PROMPT | For the records below, tally the lines that include the word "nullcontext" and report the number alone.

LISTED RECORDS |
....

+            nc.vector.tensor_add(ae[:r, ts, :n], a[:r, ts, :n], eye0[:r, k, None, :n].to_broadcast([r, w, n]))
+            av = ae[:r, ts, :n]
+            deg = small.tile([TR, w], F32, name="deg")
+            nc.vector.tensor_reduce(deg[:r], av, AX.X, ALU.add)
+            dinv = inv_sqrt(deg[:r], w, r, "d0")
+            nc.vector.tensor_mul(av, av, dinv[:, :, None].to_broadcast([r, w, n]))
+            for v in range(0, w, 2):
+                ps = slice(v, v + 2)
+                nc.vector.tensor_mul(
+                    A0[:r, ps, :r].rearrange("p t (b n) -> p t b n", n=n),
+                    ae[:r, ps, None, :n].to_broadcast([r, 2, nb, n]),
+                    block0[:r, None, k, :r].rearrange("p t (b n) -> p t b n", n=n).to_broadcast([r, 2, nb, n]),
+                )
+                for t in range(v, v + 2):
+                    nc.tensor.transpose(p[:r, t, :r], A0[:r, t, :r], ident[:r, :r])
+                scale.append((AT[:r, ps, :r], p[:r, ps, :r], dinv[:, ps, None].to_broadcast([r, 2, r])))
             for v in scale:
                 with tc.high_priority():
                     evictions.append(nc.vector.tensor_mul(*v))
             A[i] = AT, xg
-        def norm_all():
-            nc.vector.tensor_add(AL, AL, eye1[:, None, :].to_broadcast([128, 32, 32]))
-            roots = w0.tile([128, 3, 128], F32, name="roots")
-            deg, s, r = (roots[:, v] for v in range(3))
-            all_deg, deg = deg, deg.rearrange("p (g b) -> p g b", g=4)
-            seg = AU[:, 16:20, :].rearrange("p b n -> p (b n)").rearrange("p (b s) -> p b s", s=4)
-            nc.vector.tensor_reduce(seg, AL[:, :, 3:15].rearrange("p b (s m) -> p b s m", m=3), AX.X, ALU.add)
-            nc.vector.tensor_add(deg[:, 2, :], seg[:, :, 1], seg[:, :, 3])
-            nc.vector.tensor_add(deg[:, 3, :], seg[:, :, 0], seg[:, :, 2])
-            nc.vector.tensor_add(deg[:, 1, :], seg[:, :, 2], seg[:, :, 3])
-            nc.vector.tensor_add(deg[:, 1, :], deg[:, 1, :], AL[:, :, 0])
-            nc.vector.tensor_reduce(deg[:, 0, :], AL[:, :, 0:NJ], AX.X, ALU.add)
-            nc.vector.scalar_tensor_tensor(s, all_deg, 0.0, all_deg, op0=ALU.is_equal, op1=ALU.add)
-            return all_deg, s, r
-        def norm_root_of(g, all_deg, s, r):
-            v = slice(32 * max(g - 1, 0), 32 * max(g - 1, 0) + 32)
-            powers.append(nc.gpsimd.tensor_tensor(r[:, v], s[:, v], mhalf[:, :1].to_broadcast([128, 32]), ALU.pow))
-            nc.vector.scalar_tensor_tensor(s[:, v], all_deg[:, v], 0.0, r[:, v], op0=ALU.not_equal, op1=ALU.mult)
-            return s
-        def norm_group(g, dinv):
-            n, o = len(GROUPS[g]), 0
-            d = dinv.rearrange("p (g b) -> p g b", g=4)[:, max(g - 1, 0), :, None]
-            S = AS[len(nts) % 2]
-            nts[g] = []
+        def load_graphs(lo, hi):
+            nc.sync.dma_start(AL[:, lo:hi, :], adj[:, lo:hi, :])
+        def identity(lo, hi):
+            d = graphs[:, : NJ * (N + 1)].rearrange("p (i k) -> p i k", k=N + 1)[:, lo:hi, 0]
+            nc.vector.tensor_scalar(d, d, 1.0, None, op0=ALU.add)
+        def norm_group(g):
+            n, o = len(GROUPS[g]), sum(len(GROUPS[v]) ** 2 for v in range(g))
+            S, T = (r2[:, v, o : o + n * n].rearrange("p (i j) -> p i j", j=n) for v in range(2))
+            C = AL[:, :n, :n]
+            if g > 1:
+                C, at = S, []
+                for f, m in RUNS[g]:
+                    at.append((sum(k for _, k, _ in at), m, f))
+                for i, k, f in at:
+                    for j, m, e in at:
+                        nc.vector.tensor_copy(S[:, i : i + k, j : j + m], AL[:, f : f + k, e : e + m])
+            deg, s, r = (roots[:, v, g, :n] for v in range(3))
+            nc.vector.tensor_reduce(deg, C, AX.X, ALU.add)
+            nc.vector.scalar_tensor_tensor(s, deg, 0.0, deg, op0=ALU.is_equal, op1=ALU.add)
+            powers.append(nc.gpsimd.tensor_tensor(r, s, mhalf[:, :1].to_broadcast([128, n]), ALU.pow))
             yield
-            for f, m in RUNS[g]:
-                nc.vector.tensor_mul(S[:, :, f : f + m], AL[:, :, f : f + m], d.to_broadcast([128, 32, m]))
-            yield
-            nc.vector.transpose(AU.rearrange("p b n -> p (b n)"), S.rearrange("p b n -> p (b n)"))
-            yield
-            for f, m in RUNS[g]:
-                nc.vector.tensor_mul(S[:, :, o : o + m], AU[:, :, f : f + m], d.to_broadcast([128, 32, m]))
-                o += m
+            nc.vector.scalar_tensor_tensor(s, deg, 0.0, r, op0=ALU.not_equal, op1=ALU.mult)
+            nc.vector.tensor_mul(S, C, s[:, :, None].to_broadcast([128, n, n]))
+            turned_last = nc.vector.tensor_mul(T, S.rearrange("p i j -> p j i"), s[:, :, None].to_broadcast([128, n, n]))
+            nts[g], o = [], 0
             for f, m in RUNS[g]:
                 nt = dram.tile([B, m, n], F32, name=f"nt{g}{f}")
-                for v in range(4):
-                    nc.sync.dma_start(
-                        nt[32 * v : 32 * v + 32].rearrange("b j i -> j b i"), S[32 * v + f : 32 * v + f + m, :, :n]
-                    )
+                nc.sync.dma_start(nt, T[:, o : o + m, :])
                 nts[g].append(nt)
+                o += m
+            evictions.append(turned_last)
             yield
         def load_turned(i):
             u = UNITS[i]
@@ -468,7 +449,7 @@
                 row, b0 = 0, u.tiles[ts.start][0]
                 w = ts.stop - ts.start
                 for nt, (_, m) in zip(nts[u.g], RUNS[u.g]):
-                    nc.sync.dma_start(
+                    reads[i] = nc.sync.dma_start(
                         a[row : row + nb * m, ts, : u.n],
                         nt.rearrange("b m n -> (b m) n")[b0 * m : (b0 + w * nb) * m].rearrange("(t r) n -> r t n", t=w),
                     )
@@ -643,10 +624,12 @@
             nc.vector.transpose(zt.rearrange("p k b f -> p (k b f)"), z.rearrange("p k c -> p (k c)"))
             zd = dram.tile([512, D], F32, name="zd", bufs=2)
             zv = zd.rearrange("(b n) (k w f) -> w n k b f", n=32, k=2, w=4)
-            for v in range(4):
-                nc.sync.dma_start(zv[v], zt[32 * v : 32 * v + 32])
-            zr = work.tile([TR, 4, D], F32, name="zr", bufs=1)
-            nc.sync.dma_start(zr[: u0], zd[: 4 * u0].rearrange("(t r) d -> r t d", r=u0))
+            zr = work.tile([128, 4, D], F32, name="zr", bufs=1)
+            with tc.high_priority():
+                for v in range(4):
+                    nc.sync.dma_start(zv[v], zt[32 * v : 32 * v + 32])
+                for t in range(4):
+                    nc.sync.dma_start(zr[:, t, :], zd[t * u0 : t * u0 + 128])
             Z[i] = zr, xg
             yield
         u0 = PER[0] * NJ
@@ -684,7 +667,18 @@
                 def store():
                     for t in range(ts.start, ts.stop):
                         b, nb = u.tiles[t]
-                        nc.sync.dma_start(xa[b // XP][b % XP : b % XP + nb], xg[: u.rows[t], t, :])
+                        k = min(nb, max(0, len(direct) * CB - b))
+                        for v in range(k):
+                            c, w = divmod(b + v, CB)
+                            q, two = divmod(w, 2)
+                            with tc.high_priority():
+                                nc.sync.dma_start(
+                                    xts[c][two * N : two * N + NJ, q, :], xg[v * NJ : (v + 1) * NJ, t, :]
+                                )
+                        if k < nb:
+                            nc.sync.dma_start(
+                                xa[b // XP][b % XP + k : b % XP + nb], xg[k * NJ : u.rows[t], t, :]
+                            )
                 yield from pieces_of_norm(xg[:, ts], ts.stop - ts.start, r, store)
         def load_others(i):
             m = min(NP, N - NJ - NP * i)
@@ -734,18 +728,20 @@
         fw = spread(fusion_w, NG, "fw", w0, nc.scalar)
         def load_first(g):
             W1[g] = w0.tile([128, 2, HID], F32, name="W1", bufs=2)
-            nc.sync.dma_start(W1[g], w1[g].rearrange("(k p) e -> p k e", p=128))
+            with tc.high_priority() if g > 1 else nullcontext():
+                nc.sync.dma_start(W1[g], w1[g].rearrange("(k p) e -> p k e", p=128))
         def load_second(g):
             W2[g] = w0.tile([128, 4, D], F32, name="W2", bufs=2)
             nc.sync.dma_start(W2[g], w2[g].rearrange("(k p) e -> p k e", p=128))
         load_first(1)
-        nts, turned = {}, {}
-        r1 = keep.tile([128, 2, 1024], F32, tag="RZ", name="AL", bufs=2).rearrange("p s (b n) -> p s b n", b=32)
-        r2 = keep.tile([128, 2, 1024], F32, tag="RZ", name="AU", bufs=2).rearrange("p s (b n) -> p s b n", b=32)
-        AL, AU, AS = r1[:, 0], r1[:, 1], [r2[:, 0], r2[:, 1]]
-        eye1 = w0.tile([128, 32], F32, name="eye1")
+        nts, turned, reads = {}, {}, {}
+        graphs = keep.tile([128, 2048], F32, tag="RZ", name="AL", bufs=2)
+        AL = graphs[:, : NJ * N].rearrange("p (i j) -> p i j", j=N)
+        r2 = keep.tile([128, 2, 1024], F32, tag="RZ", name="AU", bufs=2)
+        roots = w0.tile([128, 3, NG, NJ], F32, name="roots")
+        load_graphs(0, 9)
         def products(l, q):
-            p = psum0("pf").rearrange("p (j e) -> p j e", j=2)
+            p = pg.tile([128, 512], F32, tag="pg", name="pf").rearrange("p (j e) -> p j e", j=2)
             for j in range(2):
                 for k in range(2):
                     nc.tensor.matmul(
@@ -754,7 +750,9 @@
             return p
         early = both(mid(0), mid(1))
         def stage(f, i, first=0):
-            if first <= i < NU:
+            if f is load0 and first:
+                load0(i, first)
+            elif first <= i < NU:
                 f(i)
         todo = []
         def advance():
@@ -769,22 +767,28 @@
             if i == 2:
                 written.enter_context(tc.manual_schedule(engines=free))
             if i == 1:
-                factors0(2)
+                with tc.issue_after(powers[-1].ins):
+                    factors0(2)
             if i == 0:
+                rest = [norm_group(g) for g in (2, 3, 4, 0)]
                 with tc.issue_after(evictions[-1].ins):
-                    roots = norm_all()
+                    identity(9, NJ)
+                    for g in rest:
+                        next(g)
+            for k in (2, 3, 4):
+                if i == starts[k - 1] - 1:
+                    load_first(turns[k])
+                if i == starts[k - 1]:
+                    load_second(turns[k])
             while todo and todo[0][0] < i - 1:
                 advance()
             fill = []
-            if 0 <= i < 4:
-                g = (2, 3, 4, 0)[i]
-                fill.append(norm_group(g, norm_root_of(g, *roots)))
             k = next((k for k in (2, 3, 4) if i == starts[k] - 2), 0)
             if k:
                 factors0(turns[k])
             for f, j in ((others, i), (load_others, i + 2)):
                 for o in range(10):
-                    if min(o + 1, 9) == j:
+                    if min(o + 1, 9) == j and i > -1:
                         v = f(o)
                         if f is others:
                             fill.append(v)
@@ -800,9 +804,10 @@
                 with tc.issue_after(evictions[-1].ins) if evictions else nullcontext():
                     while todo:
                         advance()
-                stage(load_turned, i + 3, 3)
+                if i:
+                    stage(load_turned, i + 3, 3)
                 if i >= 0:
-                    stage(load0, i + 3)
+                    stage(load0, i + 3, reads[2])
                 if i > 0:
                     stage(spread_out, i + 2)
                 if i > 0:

....

SOLUTION TO THIS TASK | 2